A une époque où les inventions sont telles que des métiers disparaissent, , ce qui est d'ailleurs le but d'une invention : faire en sorte que nous n'ayons plus à faire nous-mêmes une chose et être libérés de cet effort. A une époque où notre production est si abondante qu'il faut programmer une obsolescence afin de renouveler un besoin qui ne le nécessitait pas, une péremption à chaque chose afin de consommer et donc de produire davantage, à une époque finalement, nous sommes obligés de créer de la production inutile pour maintenir des emplois en activité et ainsi inverser un fonctionnement de façon absurde, le devoir de travail n'est donc plus légitime.

Le service que l'on rend par notre activité ne rend dans beaucoup de cas plus service, notre activité se cumule souvent à une activité qui aurait suffi, et le devoir incessant, plaqué sur notre éducation, notre scolarité, notre vie, de travailler. En vu de quoi, personne ne le sait vraiment. Un devoir arbitraire aliéne, de même qu'une action dont on ne connaît ni les causes ni les effets. Spinoza déclarait d'ailleurs que notre liberté est de connaître les causes qui nous déterminent.
Si l'on voulait remédier à tout ceci, je pense qu'il faudrait substituer le terme de travail à celui d'activité, car finalement chaque activité est une expression d'utilité ou de création de quelque chose, une activité réfléchie est nécessairement fertile pour soi et pour autrui. Une mère au foyer pour prendre un exemple typique, en donnant du temps, en investissant sa personne dans l'éducation de ses enfants est un investissement pour elle, pour autrui et pour la société.

Le travail, devenu activité ne serait donc plus assujettie au salaire et la vie digne ne serait plus conditionnée à elle. C'est de toute façon une idée contraire aux droits de l'homme de penser que l'existence avec dignité n'est pas de facto acquise. L'utilité ne devrait plus être le critère de réussite sociale ou d'échec.

Nous ne sommes pas rien en ne faisant pas toujours quelque chose.

Chaque personne par son existence agit et constitue ainsi un sens à une société qui ne peut être justifiée que par le sens commun à tous.
Chacun agit de telle sorte qu'il sert la collectivité, même machinalement.

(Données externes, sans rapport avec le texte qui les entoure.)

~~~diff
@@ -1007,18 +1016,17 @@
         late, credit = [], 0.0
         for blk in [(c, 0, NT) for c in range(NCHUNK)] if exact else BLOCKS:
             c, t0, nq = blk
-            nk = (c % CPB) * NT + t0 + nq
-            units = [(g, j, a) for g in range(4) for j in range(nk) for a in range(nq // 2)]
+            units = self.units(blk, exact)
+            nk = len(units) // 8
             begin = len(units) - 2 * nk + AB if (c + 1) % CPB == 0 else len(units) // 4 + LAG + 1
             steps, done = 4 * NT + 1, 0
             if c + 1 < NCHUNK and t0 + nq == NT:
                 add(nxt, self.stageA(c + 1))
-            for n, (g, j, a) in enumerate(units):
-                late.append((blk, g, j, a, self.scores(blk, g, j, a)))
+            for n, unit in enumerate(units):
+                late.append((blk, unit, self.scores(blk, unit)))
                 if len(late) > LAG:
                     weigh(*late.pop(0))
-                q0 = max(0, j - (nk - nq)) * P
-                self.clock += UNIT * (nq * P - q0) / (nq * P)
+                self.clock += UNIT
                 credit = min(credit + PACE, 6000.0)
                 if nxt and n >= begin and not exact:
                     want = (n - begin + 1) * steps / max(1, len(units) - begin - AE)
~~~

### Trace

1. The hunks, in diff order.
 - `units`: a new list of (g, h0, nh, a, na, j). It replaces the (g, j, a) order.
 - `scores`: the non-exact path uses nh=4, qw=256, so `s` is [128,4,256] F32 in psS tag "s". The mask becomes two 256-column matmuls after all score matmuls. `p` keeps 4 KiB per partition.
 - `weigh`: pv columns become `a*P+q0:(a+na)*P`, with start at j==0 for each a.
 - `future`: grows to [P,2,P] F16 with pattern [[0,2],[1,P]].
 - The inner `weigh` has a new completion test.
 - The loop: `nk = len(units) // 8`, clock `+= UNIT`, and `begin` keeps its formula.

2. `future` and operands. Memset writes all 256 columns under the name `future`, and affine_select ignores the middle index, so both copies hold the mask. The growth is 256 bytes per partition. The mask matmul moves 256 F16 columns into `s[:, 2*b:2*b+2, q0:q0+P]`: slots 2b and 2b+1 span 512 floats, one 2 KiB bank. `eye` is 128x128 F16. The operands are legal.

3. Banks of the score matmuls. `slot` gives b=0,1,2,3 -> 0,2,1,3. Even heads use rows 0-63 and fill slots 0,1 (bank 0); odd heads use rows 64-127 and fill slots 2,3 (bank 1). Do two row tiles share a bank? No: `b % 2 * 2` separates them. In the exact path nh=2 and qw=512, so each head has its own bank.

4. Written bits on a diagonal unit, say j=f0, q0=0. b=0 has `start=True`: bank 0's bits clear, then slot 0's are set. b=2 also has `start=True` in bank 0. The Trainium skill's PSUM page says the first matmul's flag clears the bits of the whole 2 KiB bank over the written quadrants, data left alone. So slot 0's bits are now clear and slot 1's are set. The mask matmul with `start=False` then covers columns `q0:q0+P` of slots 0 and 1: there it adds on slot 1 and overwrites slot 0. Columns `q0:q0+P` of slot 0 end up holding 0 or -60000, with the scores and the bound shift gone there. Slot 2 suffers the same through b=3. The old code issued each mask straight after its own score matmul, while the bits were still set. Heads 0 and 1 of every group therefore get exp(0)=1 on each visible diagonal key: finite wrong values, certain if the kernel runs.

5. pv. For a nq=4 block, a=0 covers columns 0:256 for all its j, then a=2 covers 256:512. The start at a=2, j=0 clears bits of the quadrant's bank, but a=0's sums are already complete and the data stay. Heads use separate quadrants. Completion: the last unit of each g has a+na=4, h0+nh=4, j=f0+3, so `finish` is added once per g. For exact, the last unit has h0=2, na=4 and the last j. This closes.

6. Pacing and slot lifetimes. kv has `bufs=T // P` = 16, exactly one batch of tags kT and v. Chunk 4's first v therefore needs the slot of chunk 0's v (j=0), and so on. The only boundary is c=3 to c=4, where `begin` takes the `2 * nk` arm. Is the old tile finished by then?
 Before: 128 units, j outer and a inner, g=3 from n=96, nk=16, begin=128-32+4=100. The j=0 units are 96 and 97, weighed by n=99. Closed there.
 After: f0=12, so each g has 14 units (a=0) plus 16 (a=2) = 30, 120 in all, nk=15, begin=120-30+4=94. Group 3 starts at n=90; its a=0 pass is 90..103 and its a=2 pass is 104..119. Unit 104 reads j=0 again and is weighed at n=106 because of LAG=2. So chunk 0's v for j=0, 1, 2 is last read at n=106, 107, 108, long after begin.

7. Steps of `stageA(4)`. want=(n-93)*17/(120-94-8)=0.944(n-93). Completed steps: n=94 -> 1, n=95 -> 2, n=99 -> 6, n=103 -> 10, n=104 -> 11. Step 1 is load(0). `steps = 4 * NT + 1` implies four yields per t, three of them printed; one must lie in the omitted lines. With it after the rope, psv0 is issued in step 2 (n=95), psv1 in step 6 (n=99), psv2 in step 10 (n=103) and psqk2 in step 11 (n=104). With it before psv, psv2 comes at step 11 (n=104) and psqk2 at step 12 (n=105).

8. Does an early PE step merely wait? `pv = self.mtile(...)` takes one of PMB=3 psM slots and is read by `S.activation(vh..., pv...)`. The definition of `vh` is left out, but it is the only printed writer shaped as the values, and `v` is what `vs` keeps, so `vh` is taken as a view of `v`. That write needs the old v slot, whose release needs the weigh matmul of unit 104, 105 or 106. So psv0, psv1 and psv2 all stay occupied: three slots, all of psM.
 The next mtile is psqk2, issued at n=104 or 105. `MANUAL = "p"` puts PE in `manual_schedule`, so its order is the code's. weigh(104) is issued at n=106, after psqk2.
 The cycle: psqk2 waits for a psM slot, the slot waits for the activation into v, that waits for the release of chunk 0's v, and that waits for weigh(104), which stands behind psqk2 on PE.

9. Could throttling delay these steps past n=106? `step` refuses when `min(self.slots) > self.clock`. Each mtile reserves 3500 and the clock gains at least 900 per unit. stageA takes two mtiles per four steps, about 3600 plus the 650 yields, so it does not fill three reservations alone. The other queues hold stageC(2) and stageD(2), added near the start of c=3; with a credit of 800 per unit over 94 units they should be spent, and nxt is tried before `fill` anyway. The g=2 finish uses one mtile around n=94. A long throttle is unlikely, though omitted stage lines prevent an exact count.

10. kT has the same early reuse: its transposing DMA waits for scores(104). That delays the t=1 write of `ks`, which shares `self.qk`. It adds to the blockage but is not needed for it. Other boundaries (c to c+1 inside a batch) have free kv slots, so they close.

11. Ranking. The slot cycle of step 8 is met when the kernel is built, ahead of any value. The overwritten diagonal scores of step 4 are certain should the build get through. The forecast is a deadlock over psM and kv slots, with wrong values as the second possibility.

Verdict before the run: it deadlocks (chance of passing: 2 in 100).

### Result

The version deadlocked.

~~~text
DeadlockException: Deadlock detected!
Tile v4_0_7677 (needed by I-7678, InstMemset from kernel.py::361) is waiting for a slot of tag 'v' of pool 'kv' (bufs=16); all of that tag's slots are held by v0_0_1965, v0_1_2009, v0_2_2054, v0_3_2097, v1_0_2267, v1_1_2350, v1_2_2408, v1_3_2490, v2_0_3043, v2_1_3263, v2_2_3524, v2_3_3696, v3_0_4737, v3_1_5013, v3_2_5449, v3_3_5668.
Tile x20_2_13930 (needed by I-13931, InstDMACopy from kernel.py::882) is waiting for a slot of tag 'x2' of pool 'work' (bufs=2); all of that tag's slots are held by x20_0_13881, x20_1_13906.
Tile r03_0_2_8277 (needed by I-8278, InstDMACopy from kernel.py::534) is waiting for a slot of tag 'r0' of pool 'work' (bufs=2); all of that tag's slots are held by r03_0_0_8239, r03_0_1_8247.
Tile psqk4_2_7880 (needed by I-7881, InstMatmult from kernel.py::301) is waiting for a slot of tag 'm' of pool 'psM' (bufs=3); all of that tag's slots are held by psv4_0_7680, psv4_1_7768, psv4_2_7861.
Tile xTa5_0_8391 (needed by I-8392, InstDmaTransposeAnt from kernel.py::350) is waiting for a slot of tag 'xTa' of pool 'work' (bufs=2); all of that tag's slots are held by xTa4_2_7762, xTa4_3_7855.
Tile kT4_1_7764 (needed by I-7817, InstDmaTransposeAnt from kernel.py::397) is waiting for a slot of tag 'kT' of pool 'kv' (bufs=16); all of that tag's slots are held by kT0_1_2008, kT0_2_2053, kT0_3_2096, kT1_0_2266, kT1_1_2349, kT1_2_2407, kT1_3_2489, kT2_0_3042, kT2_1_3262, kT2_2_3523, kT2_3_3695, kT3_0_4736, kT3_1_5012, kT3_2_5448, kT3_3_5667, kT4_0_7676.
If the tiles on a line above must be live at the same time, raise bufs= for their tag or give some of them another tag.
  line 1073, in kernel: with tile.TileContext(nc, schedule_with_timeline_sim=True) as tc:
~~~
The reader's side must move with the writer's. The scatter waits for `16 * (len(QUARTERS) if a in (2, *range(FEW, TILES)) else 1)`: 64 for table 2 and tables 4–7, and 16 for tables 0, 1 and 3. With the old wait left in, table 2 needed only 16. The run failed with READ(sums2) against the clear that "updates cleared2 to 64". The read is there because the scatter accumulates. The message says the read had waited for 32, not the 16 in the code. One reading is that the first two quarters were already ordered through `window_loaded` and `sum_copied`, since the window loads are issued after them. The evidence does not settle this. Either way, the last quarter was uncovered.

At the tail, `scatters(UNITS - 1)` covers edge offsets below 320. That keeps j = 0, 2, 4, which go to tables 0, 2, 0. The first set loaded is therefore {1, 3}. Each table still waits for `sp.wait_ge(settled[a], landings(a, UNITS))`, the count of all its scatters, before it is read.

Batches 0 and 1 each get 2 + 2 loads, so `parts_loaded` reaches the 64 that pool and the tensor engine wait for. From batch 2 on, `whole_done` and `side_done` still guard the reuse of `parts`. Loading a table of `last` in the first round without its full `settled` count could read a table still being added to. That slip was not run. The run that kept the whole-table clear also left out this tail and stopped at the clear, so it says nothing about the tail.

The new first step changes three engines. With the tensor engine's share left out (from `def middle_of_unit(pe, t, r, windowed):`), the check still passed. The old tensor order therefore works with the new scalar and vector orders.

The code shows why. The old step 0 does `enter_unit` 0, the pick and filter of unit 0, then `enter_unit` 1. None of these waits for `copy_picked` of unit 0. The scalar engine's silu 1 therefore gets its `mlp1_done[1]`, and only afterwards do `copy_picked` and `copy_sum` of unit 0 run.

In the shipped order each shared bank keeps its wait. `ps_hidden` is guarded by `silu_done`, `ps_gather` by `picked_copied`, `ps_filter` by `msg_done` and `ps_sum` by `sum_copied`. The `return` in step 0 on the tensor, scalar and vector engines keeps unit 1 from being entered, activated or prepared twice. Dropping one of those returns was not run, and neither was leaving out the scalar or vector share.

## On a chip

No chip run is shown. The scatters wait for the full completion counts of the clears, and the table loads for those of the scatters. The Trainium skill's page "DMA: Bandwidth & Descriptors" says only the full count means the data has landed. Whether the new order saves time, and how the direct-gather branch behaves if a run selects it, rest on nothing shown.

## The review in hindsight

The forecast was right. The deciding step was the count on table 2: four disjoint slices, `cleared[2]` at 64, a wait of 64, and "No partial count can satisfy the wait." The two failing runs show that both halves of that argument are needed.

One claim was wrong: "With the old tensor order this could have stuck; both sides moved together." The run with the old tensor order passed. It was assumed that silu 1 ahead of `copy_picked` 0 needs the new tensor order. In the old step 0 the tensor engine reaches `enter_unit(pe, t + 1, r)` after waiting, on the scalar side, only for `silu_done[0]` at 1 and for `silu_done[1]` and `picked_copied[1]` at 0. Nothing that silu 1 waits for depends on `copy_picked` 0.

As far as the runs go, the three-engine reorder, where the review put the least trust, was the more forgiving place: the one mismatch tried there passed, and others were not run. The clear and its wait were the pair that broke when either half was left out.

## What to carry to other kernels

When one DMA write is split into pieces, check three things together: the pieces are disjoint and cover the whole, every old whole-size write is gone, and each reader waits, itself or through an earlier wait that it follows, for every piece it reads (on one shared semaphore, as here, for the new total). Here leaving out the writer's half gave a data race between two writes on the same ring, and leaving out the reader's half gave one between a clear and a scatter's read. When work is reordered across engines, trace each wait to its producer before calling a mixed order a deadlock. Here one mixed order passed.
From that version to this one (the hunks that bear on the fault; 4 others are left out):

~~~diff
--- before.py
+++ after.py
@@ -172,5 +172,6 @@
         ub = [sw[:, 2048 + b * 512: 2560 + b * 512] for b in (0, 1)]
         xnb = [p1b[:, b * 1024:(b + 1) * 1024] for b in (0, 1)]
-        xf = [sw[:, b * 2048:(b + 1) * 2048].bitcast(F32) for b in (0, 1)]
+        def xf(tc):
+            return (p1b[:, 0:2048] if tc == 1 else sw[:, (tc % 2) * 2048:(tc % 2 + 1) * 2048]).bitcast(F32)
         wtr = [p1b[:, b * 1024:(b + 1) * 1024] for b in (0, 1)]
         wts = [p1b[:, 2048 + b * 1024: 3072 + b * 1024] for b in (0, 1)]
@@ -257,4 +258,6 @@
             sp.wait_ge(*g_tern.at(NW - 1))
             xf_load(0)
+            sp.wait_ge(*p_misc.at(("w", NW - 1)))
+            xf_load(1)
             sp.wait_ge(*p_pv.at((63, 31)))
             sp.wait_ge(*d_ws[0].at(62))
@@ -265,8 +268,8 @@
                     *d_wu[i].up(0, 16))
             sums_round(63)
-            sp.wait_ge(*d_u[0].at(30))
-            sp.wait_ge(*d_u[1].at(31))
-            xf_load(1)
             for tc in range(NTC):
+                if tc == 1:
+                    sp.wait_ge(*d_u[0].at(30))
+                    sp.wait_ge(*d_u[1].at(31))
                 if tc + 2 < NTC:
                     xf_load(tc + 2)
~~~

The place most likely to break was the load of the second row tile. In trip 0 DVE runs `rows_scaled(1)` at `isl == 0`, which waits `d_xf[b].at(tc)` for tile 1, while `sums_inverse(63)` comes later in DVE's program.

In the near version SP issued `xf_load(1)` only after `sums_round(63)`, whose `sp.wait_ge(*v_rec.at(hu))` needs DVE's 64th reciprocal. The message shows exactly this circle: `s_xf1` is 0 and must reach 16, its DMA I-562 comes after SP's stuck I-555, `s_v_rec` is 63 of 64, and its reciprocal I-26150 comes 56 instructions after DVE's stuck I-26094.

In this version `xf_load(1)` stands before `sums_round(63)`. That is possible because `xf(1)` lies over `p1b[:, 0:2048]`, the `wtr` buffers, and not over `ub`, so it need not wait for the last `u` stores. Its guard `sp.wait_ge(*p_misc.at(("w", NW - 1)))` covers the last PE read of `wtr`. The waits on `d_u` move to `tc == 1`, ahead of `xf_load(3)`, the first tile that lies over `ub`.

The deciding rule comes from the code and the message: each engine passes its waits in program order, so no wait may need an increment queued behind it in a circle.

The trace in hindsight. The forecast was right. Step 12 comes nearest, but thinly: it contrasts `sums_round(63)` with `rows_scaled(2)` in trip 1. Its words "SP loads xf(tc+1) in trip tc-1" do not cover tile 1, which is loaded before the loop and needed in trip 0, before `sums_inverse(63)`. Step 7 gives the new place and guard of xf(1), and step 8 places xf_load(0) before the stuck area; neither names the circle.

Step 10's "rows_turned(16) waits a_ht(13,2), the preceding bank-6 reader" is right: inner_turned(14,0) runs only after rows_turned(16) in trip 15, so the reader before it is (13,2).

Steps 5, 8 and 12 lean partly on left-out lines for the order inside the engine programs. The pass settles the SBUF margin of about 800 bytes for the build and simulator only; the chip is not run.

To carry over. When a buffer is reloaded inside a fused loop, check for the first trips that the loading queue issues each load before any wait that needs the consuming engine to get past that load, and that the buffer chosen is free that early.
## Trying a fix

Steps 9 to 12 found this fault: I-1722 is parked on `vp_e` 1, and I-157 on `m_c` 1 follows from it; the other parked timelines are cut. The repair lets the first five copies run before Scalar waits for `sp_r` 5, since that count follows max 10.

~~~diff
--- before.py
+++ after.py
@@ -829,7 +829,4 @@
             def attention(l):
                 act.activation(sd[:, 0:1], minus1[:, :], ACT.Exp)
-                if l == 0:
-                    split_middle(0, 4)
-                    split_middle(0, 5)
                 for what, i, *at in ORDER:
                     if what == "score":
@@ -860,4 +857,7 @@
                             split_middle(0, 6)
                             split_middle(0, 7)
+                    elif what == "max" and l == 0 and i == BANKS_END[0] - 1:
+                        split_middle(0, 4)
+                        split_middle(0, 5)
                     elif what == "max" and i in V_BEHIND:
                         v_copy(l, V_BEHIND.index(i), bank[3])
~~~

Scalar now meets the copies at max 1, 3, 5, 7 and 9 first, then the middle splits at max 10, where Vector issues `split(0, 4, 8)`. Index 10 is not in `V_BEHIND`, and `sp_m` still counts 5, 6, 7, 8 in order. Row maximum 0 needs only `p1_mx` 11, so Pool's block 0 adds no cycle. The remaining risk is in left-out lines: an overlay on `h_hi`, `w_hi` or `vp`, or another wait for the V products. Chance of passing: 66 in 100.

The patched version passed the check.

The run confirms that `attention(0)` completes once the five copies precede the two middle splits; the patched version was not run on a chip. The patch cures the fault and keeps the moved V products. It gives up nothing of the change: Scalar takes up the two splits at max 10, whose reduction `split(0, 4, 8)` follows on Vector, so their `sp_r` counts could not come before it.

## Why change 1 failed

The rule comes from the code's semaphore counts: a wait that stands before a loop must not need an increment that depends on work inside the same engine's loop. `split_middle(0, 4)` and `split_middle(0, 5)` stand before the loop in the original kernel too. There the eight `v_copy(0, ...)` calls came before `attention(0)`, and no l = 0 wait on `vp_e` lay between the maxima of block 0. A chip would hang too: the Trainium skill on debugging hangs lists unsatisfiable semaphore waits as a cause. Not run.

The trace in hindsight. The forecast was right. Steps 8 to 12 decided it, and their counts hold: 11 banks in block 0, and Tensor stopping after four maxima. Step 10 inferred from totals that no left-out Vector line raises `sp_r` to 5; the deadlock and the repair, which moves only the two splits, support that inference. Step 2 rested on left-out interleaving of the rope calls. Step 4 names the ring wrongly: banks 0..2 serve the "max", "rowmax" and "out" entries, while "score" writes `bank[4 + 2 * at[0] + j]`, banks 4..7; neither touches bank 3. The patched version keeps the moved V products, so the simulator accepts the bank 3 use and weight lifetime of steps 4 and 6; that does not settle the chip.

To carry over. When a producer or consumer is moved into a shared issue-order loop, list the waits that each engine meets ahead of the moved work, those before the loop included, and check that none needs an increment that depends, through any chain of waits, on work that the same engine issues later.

Dès lors, le travail n'est plus un devoir, ni une raison d'être, mais seulement un droit, l'activité devient un acte quotidien divers, pluriel. Et la construction collective devient elle-même moins uniforme, plus éparse, plus riche.

Afin d'émanciper chaque citoyen de contraintes qui finalement n'en sont pas ou ne devraient pas être, il convient de réguler les idéologies, a fortiori les idéologies arbitraires, celles-là même qui ne justifient leur existence que par une supposée nécessité qu'il ne faut pas questionner. Pourquoi le travail est il encore un devoir ? Lorsqu'une question par sa simple formulation devient vide de sens, c'est que le monde qu'elle décrit est absurde.